▶ _WHAT IS EXPECTED_
The entries below hold a line with "L0_attn_proj_b: float32 [256]" and a line with "L1_gnn_bk: float32 [256]". Return those lines and all that lie between them, exactly and only.

[Records contained in a dataset]
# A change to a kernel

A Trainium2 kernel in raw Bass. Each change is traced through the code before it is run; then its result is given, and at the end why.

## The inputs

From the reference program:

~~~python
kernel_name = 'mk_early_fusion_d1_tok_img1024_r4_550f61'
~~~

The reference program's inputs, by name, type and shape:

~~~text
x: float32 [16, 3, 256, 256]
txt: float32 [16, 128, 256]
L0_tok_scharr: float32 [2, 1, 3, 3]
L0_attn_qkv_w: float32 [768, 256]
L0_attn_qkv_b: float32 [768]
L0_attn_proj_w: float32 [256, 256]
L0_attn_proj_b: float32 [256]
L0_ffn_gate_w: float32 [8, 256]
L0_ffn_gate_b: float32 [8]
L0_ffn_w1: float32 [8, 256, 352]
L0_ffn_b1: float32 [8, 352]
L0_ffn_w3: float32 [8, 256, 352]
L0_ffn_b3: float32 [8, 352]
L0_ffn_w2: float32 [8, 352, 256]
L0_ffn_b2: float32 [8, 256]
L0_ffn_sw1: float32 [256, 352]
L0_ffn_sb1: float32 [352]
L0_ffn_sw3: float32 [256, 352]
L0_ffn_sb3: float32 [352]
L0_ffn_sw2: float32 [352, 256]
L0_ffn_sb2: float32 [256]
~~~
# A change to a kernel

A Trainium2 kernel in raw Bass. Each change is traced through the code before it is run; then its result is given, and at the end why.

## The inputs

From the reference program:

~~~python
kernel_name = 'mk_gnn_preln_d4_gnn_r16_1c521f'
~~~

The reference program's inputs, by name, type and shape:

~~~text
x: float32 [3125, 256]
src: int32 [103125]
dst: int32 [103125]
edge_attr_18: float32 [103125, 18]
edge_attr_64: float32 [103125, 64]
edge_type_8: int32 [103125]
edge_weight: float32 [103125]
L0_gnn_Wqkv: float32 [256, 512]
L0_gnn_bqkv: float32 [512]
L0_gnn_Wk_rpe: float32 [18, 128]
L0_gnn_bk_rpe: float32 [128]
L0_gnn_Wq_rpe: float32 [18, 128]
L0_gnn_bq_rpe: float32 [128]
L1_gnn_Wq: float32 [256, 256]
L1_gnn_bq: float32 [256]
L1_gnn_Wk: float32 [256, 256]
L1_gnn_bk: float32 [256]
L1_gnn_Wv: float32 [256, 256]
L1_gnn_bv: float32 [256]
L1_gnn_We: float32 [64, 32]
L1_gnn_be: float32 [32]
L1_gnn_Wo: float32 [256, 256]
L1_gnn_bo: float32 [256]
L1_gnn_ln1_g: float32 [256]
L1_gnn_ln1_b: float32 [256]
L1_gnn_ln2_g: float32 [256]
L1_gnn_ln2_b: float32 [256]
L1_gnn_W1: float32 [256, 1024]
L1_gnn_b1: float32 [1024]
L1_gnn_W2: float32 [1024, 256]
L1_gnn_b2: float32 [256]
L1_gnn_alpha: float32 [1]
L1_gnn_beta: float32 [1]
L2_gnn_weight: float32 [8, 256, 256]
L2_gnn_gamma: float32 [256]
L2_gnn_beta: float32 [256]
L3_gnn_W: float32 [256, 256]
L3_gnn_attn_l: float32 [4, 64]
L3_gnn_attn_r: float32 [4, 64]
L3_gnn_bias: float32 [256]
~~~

▶ _TASK SOLUTION_
L0_attn_proj_b: float32 [256]
L0_ffn_gate_w: float32 [8, 256]
L0_ffn_gate_b: float32 [8]
L0_ffn_w1: float32 [8, 256, 352]
L0_ffn_b1: float32 [8, 352]
L0_ffn_w3: float32 [8, 256, 352]
L0_ffn_b3: float32 [8, 352]
L0_ffn_w2: float32 [8, 352, 256]
L0_ffn_b2: float32 [8, 256]
L0_ffn_sw1: float32 [256, 352]
L0_ffn_sb1: float32 [352]
L0_ffn_sw3: float32 [256, 352]
L0_ffn_sb3: float32 [352]
L0_ffn_sw2: float32 [352, 256]
L0_ffn_sb2: float32 [256]
~~~
# A change to a kernel

A Trainium2 kernel in raw Bass. Each change is traced through the code before it is run; then its result is given, and at the end why.

## The inputs

From the reference program:

~~~python
kernel_name = 'mk_gnn_preln_d4_gnn_r16_1c521f'
~~~

The reference program's inputs, by name, type and shape:

~~~text
x: float32 [3125, 256]
src: int32 [103125]
dst: int32 [103125]
edge_attr_18: float32 [103125, 18]
edge_attr_64: float32 [103125, 64]
edge_type_8: int32 [103125]
edge_weight: float32 [103125]
L0_gnn_Wqkv: float32 [256, 512]
L0_gnn_bqkv: float32 [512]
L0_gnn_Wk_rpe: float32 [18, 128]
L0_gnn_bk_rpe: float32 [128]
L0_gnn_Wq_rpe: float32 [18, 128]
L0_gnn_bq_rpe: float32 [128]
L1_gnn_Wq: float32 [256, 256]
L1_gnn_bq: float32 [256]
L1_gnn_Wk: float32 [256, 256]
L1_gnn_bk: float32 [256]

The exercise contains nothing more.